On Sat, Oct 19, 2024 at 09:16:01AM -0700, Darrick J. Wong wrote:
> On Fri, Oct 18, 2024 at 12:28:37PM -0400, Theodore Ts'o wrote:
> > I've been running a watcher which automatically kicks off xfstests on
> > some 20+ file system configurations for btrfs, ext4, f2fs, and
> > xfstests every time fs-next gets updated, and I've noticed that
> > generic/564 has been failing essentially for all of the configurations
> > that I test.
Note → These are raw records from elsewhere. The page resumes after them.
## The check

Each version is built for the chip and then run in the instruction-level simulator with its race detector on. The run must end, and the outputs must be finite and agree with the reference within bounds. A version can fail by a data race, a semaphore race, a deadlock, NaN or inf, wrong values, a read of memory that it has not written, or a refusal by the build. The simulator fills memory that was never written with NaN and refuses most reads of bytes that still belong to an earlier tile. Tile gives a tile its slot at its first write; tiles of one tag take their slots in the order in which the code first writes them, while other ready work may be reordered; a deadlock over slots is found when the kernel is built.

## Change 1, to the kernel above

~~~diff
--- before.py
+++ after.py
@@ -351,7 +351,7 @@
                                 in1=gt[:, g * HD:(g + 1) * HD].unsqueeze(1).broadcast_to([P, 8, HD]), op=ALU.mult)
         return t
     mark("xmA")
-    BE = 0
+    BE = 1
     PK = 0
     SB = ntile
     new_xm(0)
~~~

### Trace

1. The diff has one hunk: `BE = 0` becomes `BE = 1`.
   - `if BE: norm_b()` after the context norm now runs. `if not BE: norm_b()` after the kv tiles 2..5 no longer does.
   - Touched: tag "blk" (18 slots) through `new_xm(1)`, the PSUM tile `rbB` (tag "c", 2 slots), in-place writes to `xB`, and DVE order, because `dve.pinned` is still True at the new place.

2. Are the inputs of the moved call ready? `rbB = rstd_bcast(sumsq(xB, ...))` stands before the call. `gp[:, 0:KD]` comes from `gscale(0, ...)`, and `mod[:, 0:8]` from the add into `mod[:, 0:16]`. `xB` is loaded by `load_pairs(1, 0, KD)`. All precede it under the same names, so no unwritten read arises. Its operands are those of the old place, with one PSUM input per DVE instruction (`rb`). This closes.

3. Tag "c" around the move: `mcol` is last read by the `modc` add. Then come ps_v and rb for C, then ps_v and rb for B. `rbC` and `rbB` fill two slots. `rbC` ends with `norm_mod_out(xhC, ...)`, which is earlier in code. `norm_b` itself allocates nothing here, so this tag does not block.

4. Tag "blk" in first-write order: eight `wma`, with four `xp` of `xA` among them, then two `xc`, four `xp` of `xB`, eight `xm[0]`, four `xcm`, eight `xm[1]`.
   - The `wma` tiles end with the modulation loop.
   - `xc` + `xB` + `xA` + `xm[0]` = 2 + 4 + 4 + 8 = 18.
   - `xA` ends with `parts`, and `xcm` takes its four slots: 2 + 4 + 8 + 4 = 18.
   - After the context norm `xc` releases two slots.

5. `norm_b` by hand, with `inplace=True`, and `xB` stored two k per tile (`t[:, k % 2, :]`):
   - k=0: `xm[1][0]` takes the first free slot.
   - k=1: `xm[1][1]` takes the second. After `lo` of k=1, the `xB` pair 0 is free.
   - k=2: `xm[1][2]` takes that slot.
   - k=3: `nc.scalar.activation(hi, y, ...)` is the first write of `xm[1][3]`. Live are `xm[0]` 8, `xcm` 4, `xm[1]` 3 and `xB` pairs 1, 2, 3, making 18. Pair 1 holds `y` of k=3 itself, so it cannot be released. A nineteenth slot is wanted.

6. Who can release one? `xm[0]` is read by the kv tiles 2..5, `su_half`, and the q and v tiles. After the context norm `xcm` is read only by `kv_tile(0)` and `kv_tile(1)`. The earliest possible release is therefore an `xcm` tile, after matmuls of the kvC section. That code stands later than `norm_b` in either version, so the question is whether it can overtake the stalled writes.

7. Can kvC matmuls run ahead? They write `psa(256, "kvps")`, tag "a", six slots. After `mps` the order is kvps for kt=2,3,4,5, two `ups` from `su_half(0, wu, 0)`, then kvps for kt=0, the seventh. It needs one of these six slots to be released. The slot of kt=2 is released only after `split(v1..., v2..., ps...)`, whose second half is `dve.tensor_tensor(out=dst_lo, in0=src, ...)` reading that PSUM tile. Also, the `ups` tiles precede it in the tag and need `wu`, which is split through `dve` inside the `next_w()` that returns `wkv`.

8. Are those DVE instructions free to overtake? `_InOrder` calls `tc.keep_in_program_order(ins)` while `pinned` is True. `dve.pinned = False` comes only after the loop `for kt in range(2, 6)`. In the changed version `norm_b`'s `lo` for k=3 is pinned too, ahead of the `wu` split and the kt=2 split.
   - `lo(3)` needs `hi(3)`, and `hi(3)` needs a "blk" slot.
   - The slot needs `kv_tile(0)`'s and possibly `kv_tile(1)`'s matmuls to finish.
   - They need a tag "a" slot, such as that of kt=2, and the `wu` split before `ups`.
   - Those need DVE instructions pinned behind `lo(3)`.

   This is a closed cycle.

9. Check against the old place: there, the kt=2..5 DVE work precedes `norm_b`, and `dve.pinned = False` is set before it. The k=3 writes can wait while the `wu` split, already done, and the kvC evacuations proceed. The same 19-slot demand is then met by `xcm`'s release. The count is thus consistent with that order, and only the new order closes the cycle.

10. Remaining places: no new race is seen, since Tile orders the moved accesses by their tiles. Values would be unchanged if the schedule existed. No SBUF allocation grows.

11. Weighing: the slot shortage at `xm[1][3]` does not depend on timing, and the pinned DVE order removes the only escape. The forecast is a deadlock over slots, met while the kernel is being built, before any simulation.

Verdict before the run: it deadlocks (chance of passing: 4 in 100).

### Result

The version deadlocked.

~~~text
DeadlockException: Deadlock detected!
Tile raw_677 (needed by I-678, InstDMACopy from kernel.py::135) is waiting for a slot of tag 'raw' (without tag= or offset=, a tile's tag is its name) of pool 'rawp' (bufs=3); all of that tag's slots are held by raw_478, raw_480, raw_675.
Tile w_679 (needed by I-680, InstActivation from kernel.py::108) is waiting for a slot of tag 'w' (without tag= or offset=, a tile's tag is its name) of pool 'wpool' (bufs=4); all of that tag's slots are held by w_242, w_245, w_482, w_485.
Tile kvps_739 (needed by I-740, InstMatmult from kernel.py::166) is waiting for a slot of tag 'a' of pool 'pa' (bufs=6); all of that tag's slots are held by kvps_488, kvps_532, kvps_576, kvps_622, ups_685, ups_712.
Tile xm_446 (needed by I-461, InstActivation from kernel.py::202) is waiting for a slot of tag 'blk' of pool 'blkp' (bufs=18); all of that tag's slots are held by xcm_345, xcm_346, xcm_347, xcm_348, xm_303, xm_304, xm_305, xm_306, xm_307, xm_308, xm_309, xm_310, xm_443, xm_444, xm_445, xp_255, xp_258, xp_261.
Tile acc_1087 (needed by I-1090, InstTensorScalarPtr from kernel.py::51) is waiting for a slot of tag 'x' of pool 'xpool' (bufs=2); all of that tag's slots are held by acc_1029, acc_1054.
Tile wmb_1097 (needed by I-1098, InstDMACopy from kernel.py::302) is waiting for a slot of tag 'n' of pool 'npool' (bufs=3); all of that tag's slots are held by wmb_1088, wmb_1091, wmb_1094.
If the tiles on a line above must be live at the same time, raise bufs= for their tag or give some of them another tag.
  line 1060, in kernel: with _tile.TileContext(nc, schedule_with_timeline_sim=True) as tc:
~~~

The test succeeds on rc3; it's only failing on fs-next,
> > so it's something in Linux next.
> >
> > The weird thing is when I attempted to bisect it (and I've tried twice
> > in the last two days) the bisection identifies the first bad commit as
> > Stephen's merge of vfs-branuer into linux-next:
> >
> > commit b3efa2373eed4e08e62b50898f8c3a4e757e14c3 (linux-next/fs-next)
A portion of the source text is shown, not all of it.